TABLE-US-00001 Kind U.S. Patents Patent Number Code Priority Date Patentee US20130296755 A1 2012 May 4 Duncan, Hyde U.S. Pat. No. 6,701,529 B1 1999 Feb. 5 Extrude Hone Corp. US20070149079 A1 2001 Aug. 27 Sting Free Company US20060234577 A1 2003 May 19 Norman Wagner US20080313791 A1 2005 Nov. 23 Nagely Scott W US20080172779 A1 2007 Jan. 19 James Riddell Ferguson

[0004] The only prior art with any comparability to Cowl is US20130296755 A1, which uses shear-thickening fluid to prevent spinal injury in sports. Its main deficiency is that it is intended to stop the head from moving further after it is already in motion. This earlier approach does not conduct the energy directly from the helmet to the wearer's armored vest, and therefore will not prevent concussions, muscle damage, or cervical spine injury from high-velocity shock. As noted in the referenced patent, the earlier device is suitable for "numerous sports or other activities, such as in horse riding, [and] football."

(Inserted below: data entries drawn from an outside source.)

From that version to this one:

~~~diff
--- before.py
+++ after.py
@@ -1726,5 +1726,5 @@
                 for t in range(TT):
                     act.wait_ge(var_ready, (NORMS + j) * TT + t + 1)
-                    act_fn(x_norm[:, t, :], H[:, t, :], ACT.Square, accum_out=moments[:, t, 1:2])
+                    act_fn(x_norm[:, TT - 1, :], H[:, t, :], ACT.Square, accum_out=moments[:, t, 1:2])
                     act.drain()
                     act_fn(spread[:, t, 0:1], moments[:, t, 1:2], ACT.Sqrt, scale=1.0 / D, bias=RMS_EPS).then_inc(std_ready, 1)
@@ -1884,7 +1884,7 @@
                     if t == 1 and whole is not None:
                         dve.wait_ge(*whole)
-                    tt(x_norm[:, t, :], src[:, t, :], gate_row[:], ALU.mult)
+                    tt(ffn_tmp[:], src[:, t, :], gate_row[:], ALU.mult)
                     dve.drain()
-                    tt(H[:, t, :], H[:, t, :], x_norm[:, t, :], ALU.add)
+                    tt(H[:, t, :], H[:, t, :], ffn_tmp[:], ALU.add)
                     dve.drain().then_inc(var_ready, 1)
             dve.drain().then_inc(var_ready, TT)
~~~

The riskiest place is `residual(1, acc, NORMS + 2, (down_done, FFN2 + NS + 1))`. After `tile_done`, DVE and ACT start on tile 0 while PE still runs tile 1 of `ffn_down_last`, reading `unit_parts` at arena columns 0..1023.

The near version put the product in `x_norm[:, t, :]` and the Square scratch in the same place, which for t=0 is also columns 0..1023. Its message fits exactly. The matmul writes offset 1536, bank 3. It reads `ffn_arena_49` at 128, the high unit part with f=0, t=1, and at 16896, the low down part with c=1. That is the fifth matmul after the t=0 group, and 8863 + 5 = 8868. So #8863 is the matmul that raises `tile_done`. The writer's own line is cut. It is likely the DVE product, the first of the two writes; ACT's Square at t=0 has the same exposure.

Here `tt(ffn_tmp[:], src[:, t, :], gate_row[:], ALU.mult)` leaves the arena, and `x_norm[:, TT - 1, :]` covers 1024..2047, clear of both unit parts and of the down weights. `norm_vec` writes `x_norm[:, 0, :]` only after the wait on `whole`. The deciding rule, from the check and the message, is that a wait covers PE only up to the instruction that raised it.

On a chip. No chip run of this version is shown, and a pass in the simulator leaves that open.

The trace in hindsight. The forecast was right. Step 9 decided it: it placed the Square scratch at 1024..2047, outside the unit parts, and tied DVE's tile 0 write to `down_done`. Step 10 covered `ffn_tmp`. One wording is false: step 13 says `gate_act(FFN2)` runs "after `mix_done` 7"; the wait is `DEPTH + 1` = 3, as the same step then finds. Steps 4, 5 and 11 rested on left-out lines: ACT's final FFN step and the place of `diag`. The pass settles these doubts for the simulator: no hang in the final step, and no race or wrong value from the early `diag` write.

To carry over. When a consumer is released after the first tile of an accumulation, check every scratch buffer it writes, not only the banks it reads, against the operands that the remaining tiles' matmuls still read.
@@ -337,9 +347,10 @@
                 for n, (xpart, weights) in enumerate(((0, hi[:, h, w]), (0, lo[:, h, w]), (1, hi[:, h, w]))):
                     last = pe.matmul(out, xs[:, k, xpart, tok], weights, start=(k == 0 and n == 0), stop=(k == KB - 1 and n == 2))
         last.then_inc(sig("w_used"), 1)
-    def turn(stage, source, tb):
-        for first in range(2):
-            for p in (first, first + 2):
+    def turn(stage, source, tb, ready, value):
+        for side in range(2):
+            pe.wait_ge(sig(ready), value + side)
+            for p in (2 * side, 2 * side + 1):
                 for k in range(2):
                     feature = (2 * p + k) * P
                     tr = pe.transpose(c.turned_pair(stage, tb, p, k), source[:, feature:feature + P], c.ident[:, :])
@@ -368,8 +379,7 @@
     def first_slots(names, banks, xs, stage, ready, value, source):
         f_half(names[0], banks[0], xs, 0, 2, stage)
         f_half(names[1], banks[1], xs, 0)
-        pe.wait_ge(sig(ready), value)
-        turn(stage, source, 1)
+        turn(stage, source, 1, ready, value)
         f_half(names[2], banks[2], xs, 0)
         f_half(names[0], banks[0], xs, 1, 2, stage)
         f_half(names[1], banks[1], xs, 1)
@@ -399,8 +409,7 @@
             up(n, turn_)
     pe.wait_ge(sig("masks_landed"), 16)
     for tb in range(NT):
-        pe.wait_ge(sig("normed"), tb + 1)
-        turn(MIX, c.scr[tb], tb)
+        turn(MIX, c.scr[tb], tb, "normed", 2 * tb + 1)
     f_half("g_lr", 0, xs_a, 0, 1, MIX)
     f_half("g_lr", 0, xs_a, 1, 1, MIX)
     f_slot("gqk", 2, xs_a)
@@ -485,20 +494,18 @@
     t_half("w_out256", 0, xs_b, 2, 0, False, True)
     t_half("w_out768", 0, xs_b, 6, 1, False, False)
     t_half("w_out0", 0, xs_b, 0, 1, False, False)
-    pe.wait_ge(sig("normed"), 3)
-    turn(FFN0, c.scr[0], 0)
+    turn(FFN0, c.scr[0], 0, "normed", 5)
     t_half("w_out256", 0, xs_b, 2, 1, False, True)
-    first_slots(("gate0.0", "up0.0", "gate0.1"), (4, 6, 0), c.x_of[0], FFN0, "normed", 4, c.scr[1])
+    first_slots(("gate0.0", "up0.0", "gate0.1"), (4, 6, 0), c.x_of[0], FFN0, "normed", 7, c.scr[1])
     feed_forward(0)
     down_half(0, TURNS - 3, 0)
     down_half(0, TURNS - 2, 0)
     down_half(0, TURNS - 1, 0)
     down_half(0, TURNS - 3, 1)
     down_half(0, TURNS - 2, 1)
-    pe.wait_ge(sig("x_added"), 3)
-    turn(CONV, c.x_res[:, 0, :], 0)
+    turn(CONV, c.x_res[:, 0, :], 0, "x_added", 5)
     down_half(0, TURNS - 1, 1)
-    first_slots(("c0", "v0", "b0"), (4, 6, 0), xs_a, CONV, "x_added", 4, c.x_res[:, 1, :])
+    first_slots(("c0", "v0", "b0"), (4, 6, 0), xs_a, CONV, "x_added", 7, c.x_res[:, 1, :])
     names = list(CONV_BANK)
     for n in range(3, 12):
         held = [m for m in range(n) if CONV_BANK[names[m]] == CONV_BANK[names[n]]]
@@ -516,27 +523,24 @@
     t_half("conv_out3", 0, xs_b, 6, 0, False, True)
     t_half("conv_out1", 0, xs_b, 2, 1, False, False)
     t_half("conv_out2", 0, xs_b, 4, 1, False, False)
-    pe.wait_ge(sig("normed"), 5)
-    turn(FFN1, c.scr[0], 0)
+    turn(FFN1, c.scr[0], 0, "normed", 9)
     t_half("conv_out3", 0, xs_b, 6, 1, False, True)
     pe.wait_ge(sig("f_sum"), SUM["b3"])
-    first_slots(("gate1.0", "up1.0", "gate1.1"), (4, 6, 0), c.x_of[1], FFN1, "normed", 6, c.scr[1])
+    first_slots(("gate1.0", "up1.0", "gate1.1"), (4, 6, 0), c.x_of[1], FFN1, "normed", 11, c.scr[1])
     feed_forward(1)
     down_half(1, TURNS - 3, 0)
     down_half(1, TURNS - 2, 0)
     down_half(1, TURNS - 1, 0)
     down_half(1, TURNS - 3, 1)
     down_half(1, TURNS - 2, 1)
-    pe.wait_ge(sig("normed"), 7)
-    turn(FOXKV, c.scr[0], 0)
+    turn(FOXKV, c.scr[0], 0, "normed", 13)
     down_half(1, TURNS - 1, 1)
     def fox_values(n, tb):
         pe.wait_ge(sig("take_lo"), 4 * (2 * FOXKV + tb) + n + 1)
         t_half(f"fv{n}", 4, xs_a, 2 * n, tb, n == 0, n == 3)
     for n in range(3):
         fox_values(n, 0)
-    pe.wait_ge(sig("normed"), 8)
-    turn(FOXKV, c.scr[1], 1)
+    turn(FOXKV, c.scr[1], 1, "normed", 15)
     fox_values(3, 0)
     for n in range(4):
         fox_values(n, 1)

[0005] The key shortcoming of this design is that it is meant to stop an already moving head rather than conduct all the energy around and past the head. Indeed, it depends on the user's head to be in motion to activate the protective device. The design in US20130296755 A1 employs multiple tubes filled with non-Newtonian fluid. The tubes are twisted around each other inside a flexible connector. Violent movement causes the non-Newtonian fluid to solidify, which stiffens the connectors into rigid supports. This occurs after impact and depends on the head's motion itself to cause the shear in the dilatant that is required to cause hardening and arrest further motion.

[0006] Cowl is designed specifically so that the impact itself against the user's helmet (not subsequent user movement) rigidifies the dilatant and transfers energy to the user's armor backplate.

[0007] Cowl marks a substantial advance because it provides reason for the military to equip soldiers with bullet-proof helmets. A high-velocity head shot no longer needs to be lethal even if it is blocked by a helmet.

[0008] Dilatant fluids are already used for a variety of applications such as standalone armor or impact absorption (for example in U.S. Pat. No. 6,701,529 B1 and US20080172779), and vibration dampening (US20070145079 A1). The development of armors based on dilatant fluids (for example, US20060234577 A1), is a subject of much research.


[0009] This invention consists of a cowl or hood filled with shear-thickening fluid that remains flexible under normal circumstances but becomes rigid when a high-impact physical shock is transmitted to it through the wearer's helmet. Shear-thickening fluid, also known as a dilatant, is a commercially available dass of non-Newtonian materials that change their mechanical properties in response to physical energy that creates "shear," which is a kind of plastic deformation. The change, entailing increased viscosity, occurs in some fluids extremely rapidly. The dilatant crystallizes under stress and behaves more like a solid than a solution. Rigid baffles inside the Cowl contain this fluid in its liquid state. A high-velocity impact causes the fluid to become viscous to the point of rigidity. The rigid Cowl does not transmit the energy delivered by the high-velocity impact to the wearer's neck or head. Rather, the energy is transmitted by the now-rigid Cowl around the wearer to the rear plate of the wearer's armored vest.


[0010] FIG. 1 is a diagram showing the invention on a user in three-quarters profile. The images are: 1, the invention, Cowl, which is attached to: 2, the user's helmet and to: 3, the user's body armor.

[0011] FIG. 2 is a rear view of the invention showing the Cowl as if it were transparent. The images are: 1, the outline of Cowl; 2, the user's helmet; 3, the user's body armor; 4, fasteners connecting the Cowl to the helmet and body armor.

[0012] FIG. 3 is a side view of the helmet-body-armor-Cowl configuration. The images are: 1, the user's helmet; 2, the user's body armor lapping onto the user's back; 3, the side-view of Cowl; 4, inter-baffle spaces for dilatant fluid; 5, baffles; 6, wire that transmits shock energy through Cowl and helps regulate baffle spacing; 7, fasteners that attach Cowl to the helmet and body armor.